The worst fear of predictive modeling is large estimation variance (i.e., big uncertainty). Shmueli (2010) argues that while bias is also unwelcome in predictive strategies, it is sometimes acceptable when it helps reduce uncertainty: Better be systematically a little wrong but closer to the real values for each prediction, than be correct on average but far from the truth for many individual observations. This distinction between explanatory and predictive modeling is directly linked to the fact that the goal of explanatory modeling is estimating average effects while the goal of predictive modeling is making predictions about individual observations.

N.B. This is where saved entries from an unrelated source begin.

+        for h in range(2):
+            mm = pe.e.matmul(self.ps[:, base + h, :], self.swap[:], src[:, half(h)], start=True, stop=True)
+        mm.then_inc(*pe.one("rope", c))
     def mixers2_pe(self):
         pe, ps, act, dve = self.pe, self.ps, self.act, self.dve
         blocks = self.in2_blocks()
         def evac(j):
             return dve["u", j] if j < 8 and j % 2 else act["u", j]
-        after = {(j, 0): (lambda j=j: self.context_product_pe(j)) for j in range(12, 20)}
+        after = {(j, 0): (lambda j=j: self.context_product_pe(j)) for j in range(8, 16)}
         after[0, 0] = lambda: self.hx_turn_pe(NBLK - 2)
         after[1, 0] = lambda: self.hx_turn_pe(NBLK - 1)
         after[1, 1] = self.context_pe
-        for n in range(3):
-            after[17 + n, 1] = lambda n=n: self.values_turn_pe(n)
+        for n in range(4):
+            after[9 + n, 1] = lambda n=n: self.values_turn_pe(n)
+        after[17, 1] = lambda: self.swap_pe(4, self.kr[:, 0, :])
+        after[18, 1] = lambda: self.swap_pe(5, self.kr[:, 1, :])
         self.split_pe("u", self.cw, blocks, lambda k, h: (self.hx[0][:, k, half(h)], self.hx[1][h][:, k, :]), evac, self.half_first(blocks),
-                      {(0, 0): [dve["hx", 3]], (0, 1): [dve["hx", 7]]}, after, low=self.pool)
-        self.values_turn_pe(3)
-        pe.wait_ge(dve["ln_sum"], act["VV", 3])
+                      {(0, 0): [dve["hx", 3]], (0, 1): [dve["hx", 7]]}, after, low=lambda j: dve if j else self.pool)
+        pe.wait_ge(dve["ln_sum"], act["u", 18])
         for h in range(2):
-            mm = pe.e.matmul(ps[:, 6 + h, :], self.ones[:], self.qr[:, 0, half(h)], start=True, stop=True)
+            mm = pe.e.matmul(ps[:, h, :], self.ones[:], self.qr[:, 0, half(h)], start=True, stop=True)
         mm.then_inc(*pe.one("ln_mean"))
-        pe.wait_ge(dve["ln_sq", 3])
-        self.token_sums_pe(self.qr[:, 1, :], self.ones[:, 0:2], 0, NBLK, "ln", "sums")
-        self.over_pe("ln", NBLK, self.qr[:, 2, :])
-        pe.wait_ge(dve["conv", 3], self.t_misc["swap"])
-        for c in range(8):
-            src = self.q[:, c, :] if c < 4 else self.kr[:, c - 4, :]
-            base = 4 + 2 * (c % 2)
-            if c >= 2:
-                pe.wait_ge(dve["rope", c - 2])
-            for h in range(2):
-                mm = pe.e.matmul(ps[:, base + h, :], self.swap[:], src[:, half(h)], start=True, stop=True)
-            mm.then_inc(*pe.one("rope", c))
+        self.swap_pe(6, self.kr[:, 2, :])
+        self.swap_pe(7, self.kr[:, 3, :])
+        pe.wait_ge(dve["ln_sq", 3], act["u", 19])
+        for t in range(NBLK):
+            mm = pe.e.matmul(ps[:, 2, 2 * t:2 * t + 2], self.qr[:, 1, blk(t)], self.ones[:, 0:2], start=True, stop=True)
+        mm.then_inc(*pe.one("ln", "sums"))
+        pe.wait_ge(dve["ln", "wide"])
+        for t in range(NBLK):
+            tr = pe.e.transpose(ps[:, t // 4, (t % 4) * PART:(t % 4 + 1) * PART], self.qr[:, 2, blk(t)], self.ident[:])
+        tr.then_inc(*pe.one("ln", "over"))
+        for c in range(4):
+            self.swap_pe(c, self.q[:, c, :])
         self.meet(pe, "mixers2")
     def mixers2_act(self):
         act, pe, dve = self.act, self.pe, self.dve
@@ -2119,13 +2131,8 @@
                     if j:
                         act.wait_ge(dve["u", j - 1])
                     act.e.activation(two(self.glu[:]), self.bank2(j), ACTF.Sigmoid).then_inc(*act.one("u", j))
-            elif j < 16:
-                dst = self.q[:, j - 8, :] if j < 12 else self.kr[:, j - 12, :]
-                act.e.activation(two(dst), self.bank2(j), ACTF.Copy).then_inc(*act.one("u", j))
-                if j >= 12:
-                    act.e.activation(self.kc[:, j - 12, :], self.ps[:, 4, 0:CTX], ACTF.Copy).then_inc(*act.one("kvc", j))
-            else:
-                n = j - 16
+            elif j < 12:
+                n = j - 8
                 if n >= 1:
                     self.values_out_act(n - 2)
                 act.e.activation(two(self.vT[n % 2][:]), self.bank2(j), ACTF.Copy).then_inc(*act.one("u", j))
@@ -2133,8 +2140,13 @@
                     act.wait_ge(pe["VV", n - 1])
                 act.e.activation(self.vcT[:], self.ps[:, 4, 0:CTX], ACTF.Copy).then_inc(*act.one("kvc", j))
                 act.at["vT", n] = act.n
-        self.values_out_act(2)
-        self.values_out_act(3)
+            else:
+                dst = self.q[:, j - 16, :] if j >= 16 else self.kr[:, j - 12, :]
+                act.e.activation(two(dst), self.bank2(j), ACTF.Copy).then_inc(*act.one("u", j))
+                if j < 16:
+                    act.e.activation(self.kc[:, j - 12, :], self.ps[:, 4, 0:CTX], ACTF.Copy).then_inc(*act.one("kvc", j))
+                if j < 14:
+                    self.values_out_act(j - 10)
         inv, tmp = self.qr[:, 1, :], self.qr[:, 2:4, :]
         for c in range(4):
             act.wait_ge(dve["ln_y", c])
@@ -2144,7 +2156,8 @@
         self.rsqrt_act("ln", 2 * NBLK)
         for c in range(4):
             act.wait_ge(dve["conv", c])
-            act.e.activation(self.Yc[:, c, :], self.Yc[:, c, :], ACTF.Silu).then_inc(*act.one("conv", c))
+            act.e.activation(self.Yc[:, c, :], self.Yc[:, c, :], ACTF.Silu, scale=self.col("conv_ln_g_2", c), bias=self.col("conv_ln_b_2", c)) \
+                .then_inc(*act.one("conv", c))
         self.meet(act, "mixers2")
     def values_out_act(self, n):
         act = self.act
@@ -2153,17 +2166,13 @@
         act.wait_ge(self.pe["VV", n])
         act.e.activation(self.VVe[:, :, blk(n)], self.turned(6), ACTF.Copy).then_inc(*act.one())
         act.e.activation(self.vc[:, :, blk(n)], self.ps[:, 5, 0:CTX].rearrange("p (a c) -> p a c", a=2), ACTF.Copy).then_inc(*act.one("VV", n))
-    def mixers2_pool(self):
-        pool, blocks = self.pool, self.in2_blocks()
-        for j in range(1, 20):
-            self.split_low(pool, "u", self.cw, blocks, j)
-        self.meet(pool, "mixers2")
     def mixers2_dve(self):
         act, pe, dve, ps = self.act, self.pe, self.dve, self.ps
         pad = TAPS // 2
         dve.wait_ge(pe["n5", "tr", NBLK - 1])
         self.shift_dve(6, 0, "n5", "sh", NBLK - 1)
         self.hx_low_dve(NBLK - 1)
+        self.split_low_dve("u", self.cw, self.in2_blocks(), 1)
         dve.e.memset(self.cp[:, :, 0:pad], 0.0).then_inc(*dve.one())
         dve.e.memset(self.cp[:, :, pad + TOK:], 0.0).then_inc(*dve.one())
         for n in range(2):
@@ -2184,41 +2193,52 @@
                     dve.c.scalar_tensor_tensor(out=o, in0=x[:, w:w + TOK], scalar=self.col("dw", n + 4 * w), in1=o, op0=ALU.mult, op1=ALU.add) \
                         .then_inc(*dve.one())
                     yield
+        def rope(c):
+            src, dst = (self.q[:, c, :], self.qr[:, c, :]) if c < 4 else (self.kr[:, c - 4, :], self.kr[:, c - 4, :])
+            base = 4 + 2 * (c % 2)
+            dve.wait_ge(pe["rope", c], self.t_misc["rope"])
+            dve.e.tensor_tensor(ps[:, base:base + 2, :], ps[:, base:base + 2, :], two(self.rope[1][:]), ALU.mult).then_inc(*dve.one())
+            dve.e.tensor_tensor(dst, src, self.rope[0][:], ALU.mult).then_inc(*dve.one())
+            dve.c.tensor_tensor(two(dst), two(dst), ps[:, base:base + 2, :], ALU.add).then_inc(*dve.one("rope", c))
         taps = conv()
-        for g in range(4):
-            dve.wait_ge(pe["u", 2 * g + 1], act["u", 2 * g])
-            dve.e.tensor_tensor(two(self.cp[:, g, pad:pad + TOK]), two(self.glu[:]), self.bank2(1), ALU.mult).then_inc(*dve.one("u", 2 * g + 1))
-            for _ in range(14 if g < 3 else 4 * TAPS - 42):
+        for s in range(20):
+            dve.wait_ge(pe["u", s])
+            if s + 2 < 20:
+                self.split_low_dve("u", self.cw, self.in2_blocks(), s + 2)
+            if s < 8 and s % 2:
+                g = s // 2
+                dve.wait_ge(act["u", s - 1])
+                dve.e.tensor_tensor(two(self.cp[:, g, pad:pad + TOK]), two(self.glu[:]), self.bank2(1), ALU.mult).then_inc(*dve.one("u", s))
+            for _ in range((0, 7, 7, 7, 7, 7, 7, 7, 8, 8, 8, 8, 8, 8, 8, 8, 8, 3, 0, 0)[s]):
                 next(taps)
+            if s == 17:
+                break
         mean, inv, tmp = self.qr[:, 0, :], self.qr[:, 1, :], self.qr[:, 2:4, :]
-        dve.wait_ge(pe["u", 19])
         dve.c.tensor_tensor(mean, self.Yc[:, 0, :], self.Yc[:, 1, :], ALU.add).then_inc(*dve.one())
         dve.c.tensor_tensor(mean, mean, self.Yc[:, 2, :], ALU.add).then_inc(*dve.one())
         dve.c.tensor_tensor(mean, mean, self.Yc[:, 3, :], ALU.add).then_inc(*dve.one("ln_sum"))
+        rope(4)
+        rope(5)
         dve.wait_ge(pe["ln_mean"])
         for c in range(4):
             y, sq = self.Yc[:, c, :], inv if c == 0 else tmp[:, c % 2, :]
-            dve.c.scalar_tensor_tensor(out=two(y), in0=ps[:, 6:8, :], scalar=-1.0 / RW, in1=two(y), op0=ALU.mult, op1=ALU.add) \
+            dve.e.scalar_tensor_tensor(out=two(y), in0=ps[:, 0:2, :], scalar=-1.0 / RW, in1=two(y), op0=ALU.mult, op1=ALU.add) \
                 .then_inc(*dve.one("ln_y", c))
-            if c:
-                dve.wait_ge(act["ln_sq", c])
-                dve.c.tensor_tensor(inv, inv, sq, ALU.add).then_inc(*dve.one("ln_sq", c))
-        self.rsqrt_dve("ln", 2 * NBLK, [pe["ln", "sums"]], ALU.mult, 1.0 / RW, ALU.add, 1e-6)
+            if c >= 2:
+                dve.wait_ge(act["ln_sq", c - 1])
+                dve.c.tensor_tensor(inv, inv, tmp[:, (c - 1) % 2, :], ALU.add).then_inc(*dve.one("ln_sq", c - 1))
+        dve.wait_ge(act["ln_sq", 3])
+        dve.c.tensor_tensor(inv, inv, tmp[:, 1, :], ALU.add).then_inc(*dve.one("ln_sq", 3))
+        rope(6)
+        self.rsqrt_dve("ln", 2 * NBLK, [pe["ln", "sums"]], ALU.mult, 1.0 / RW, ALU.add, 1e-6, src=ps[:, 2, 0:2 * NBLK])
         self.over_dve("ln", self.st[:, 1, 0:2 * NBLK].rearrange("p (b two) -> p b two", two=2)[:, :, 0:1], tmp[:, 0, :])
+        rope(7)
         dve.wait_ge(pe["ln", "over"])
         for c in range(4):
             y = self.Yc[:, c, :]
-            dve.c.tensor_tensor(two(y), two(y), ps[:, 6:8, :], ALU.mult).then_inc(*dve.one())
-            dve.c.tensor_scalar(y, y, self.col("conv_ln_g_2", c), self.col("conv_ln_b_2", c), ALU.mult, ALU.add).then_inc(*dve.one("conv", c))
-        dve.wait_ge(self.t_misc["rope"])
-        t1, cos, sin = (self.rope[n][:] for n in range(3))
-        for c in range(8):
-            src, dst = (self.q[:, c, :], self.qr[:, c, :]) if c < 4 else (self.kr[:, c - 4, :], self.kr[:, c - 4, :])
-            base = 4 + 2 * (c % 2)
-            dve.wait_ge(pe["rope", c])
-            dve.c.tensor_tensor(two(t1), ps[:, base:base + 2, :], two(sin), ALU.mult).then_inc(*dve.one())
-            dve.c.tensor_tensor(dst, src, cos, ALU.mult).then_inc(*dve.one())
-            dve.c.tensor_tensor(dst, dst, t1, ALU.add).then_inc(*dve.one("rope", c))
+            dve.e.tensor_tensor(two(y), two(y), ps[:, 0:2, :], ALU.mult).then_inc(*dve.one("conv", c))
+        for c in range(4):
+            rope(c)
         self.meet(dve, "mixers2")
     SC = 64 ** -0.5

Furthermore, it is possible to say that while explanatory (i.e., causal inference modeling) is typical for so called basic research, predictive modeling is more prevalent in applied research. Further distinction is in that predictive modeling is more developed in the field of computer science, while explanatory modeling is more developed in the field of statistics (from which social sciences traditionally draw much more).

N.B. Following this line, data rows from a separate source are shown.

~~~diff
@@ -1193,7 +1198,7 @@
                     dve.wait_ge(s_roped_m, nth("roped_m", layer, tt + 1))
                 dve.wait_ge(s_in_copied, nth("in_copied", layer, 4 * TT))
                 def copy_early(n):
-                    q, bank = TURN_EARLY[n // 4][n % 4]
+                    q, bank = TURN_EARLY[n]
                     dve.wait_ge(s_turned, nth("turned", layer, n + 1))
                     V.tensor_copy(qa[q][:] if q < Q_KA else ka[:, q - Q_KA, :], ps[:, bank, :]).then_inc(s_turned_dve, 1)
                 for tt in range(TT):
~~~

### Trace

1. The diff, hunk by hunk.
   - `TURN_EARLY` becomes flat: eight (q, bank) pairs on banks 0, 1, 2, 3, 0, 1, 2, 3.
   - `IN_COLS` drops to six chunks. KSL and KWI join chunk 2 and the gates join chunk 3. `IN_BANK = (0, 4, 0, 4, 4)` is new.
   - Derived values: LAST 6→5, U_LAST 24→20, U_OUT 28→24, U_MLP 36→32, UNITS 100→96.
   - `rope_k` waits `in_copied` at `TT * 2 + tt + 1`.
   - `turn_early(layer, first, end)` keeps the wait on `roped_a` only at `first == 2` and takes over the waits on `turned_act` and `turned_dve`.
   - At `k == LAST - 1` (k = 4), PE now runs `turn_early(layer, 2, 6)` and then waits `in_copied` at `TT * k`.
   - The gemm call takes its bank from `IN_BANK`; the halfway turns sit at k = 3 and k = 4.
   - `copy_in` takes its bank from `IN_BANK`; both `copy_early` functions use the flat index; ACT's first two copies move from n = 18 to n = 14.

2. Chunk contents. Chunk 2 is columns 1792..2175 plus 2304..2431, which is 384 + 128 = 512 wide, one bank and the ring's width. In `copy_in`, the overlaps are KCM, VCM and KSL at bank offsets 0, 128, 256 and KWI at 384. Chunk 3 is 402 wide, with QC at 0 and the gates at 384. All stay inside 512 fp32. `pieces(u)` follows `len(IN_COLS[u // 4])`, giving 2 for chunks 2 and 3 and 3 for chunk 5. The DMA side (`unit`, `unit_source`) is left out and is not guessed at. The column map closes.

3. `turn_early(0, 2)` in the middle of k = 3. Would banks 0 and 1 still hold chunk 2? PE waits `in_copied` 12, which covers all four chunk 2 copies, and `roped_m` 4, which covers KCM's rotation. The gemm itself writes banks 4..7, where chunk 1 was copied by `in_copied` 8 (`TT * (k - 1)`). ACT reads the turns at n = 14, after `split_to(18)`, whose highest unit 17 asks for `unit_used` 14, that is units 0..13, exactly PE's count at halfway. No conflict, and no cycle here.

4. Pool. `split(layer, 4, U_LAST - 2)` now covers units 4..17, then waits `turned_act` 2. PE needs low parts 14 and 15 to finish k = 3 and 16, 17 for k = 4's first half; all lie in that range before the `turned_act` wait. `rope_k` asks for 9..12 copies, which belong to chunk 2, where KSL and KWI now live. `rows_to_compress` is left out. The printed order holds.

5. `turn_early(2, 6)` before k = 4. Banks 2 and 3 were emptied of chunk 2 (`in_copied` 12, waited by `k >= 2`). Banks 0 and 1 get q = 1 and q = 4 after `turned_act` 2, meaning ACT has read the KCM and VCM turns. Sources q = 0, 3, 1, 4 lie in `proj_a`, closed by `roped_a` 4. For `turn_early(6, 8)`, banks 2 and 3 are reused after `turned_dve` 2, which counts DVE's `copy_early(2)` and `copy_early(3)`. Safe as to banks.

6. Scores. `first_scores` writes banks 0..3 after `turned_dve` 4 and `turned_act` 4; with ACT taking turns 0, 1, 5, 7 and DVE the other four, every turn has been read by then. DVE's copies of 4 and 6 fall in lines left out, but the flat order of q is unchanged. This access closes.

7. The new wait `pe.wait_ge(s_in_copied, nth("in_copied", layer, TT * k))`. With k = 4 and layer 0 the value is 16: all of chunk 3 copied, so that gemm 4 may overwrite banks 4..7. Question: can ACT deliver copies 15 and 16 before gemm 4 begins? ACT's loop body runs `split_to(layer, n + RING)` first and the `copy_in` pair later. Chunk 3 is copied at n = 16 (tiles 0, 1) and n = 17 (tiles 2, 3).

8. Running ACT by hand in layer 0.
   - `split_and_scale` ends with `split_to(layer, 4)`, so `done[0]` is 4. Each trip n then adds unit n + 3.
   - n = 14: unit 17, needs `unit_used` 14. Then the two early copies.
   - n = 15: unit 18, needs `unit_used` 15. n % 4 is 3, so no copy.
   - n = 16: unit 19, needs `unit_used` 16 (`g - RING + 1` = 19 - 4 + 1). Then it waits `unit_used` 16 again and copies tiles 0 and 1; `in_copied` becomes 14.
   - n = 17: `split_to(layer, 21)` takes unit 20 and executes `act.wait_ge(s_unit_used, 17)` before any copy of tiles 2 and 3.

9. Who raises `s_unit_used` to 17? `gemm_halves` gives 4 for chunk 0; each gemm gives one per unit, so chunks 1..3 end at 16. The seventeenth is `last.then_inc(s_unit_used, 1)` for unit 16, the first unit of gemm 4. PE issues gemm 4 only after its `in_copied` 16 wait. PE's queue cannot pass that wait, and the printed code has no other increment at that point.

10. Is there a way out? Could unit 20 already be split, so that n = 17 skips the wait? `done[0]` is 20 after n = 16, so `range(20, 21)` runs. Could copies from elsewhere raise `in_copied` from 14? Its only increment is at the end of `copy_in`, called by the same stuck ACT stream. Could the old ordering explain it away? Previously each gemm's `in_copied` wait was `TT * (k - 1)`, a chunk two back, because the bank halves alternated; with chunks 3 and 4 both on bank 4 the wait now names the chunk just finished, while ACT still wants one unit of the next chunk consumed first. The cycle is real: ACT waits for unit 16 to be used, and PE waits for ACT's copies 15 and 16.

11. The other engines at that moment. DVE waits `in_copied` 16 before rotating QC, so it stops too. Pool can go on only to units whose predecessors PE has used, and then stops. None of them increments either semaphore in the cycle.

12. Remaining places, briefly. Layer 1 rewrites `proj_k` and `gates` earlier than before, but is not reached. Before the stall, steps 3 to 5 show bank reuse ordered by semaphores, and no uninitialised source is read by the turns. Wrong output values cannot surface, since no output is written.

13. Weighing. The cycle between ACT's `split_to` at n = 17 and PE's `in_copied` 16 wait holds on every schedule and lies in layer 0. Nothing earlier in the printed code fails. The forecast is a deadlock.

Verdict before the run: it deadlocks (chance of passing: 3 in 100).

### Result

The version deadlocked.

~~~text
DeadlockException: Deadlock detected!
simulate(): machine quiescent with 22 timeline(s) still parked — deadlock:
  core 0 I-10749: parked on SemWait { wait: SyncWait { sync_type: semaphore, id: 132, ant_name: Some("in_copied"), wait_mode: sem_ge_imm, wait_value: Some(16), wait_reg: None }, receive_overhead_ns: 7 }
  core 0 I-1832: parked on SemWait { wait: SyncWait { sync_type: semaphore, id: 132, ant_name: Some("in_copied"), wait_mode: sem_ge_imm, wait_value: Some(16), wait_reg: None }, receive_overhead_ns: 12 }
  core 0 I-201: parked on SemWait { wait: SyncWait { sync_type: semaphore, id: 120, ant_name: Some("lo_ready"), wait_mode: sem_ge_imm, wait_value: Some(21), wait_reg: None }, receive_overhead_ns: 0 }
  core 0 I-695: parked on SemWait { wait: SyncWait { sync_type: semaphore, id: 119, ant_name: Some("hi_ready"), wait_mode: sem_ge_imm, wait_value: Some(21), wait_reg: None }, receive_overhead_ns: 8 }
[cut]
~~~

This chapter aims to make some general considerations which we think are important before one starts discovering more specific and practical steps of regression modeling. On that note, we would like to conclude it with reference an important point made by (Gelman et al., 2020).
No matter the goal of our regression modeling, there are three concerns: “: (1) what information is being used in the estimation process, (2) what assumptions are being made, and (3) how estimates and predictions are interpreted, in a classical or Bayesian framework” (Gelman et al., 2020, p. 13).
Information is the data itself, but also our knowledge about data collection, sampling, and our prior knowledge of the phenomenon we study (i.e.,theory).
Assumptions concern the functional form (e.g., is the independent variable only included as main effect, or are there also interactions present? Do we raw data or do we transform is somehow?), but also sampling related problems (assumptions about randomness, population coverage etc.), and assumptions about real-life relevance (are the measured responses meaningful constructs, are they stable in time, etc.).
As for interpretation (inference), there are two dominant schools of inference. Classical inference (a.k.a. Error statistics, NHT, Frequentist approach) offers a clear (“objective”) path from data to inferences without relying on external information in the estimating process. (Of course, it also relies on external information such as information about data collection, sampling, etc., but it uses the information prior to the estimation algorithm. Once the model is specified, the estimation algorithm itself only uses the data, no external information). On the contrary, bayesian inference incorporates prior information into the estimation process. The disadvantage of this approach is that it makes space for arbitrary decisions (different people can have different idea about probability of a theory). The advantage is that it can be more realistic (e.g., it can take publication bias into account more explicitly).
While (Gelman et al., 2020) prefer bayesian approach over frequentist approach, we will in this course stick to classical frequentist approach with which students of our department are familiar from their Statistics I and II classes.
For most applications, especially with large datasets typical for social sciences, the two procedures produce almost identical estimates. There are differences in the two schools’ emphases in reporting and sometimes using bayesian estimation can produce results where frequentist procedures do not converge (such as in complicated hierarchical models.)